В 2009 году Барак Обама определил кибербезопасность как одну из самых серьезных экономических и национальных проблем безопасности, с которыми мы сталкиваемся как нация. Спустя более десяти лет количество и серьезность кибератак продолжали расти.
В то время как Энди Бочман, старший аналитик по кибербезопасности в Национальной лаборатории Айдахо, утверждает, что никакие расходы на защиту не защитят вас полностью от хакеров, лучше понять, какова ваша подверженность такому событию, и положить доллар его финансовые последствия позволяют лучше снизить кибер-риски на уровне фирмы. Но как оценить эту теоретическую потерю?
Можем ли мы использовать самые основные характеристики, определяющие компанию, для разумной количественной оценки ожидаемых потерь от потенциальной кибератаки?
Сэмюэл Максфилд и Кайл Ветцольд из Columbia Business School, а также Jianyao Fu и Thomas Mecattaf из Школы инженерии и прикладных наук Fu Foundation при Колумбийском университете рассказывают, как их команда работала вместе с Tail Risk, нью-йоркским стартапом в области кибербезопасности, над созданием элегантного решения. ответить на этот сложный вопрос с помощью статистического моделирования и расширенной аналитики.
Что такое кибератака?
Атака кибербезопасности («кибератака») — это попытка получить незаконный доступ к компьютеру или компьютерной системе с целью причинения ущерба или вреда.

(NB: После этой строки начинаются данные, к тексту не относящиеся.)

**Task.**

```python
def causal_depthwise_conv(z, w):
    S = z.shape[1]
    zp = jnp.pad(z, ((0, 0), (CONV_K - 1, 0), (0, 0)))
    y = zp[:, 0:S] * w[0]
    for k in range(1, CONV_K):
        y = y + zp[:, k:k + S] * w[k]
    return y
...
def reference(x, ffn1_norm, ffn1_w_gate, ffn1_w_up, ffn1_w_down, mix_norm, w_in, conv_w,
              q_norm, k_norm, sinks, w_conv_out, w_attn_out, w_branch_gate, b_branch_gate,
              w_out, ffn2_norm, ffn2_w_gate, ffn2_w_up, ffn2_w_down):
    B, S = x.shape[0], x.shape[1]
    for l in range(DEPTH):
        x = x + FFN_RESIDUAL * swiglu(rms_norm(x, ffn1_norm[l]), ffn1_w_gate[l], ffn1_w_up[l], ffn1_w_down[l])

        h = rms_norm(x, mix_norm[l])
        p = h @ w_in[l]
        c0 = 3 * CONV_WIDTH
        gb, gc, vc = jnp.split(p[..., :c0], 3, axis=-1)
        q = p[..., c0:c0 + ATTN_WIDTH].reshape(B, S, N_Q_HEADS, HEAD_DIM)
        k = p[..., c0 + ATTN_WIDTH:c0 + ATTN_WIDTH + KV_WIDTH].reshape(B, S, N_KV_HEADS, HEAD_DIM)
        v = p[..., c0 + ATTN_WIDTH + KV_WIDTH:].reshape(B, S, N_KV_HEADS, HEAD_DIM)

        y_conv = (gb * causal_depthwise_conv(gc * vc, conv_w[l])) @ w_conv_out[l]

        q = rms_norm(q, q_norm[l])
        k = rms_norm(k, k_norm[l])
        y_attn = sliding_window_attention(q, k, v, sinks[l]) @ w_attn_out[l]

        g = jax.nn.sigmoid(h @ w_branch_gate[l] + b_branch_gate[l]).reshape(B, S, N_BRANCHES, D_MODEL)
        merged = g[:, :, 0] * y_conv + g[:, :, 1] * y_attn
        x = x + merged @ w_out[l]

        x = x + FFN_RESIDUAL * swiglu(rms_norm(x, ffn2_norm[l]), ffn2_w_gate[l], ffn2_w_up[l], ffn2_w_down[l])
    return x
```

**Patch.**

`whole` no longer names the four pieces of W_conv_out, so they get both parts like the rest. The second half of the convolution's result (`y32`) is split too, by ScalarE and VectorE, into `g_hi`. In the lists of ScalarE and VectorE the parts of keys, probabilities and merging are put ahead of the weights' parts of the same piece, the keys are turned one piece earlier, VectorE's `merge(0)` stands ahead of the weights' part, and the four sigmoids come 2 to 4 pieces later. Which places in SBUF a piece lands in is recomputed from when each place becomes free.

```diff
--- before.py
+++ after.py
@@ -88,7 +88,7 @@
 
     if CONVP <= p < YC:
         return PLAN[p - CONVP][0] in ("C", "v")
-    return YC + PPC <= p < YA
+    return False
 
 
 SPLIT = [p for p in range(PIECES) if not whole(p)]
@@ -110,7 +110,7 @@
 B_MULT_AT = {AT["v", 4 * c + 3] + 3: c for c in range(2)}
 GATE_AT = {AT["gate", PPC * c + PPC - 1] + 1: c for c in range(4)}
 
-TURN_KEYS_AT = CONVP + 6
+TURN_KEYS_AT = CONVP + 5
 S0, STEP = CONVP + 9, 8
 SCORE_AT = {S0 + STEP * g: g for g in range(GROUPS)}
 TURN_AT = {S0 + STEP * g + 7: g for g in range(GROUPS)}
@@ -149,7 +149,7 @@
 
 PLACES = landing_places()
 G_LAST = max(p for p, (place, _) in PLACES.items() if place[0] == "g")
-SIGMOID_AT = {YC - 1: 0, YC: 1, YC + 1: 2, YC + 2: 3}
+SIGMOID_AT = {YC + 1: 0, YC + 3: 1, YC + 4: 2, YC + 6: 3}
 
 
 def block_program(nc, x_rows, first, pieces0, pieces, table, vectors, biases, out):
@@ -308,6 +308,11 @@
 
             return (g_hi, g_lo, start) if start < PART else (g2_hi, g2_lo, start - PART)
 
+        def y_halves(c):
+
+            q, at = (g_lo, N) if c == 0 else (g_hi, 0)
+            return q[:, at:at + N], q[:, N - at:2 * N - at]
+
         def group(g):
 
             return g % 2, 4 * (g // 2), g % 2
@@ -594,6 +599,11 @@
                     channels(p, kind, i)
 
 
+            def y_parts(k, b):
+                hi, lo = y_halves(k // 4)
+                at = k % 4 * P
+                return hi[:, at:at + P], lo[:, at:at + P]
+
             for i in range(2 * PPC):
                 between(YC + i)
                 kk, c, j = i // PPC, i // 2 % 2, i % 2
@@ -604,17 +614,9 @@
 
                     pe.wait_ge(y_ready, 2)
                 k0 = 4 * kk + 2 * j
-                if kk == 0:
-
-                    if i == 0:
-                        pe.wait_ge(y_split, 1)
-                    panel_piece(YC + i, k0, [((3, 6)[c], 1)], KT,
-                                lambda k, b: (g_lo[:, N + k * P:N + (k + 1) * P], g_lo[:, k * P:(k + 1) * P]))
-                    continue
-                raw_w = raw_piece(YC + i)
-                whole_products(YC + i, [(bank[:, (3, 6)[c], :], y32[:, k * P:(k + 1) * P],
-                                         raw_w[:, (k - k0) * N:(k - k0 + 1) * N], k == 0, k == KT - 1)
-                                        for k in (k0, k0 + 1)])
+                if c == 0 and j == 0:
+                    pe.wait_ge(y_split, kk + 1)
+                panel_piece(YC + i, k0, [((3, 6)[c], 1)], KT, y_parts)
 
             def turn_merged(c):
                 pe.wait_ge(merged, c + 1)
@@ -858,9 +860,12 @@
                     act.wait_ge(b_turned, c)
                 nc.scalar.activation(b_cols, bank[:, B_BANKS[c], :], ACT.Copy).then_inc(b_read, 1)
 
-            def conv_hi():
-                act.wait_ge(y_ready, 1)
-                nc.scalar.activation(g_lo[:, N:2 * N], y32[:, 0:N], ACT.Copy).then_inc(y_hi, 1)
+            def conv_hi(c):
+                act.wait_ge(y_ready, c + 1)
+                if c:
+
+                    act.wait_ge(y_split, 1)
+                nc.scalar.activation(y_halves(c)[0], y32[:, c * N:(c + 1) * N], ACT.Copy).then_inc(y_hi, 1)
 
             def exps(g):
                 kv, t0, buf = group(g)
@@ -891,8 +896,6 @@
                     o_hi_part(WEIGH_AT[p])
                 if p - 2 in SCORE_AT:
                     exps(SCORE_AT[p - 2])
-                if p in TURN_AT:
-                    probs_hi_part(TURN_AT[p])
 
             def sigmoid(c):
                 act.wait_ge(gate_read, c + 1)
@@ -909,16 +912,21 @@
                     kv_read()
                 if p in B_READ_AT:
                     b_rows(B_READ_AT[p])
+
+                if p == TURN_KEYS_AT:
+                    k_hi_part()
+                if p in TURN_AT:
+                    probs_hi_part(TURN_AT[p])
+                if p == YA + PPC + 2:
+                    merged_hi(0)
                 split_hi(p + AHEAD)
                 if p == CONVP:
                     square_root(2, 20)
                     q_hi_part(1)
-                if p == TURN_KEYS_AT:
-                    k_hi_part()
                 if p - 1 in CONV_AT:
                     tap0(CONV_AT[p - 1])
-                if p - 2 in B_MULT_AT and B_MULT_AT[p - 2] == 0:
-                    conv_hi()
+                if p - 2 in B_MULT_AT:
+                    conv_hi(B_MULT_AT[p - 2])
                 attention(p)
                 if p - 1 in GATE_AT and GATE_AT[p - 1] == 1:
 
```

Как правило, злоумышленник ищет какую-то выгоду, часто денежную, от нарушения работы системы жертвы.
Распространенные типы кибератак:
- Атака распределенного отказа в обслуживании (DDoS)
- Вредоносное ПО
- Атака «человек посередине» (MitM)
- Фишинг
- SQL-инъекция
- Эксплойт нулевого дня
Что такое киберриск?
Риск кибербезопасности «киберриск» — это просто вероятность кибератаки или утечки данных в организации или организации.
Организации становятся более уязвимыми для киберугроз, поскольку они все больше зависят от компьютеров, сетей, программ, социальных сетей и данных в глобальном масштабе.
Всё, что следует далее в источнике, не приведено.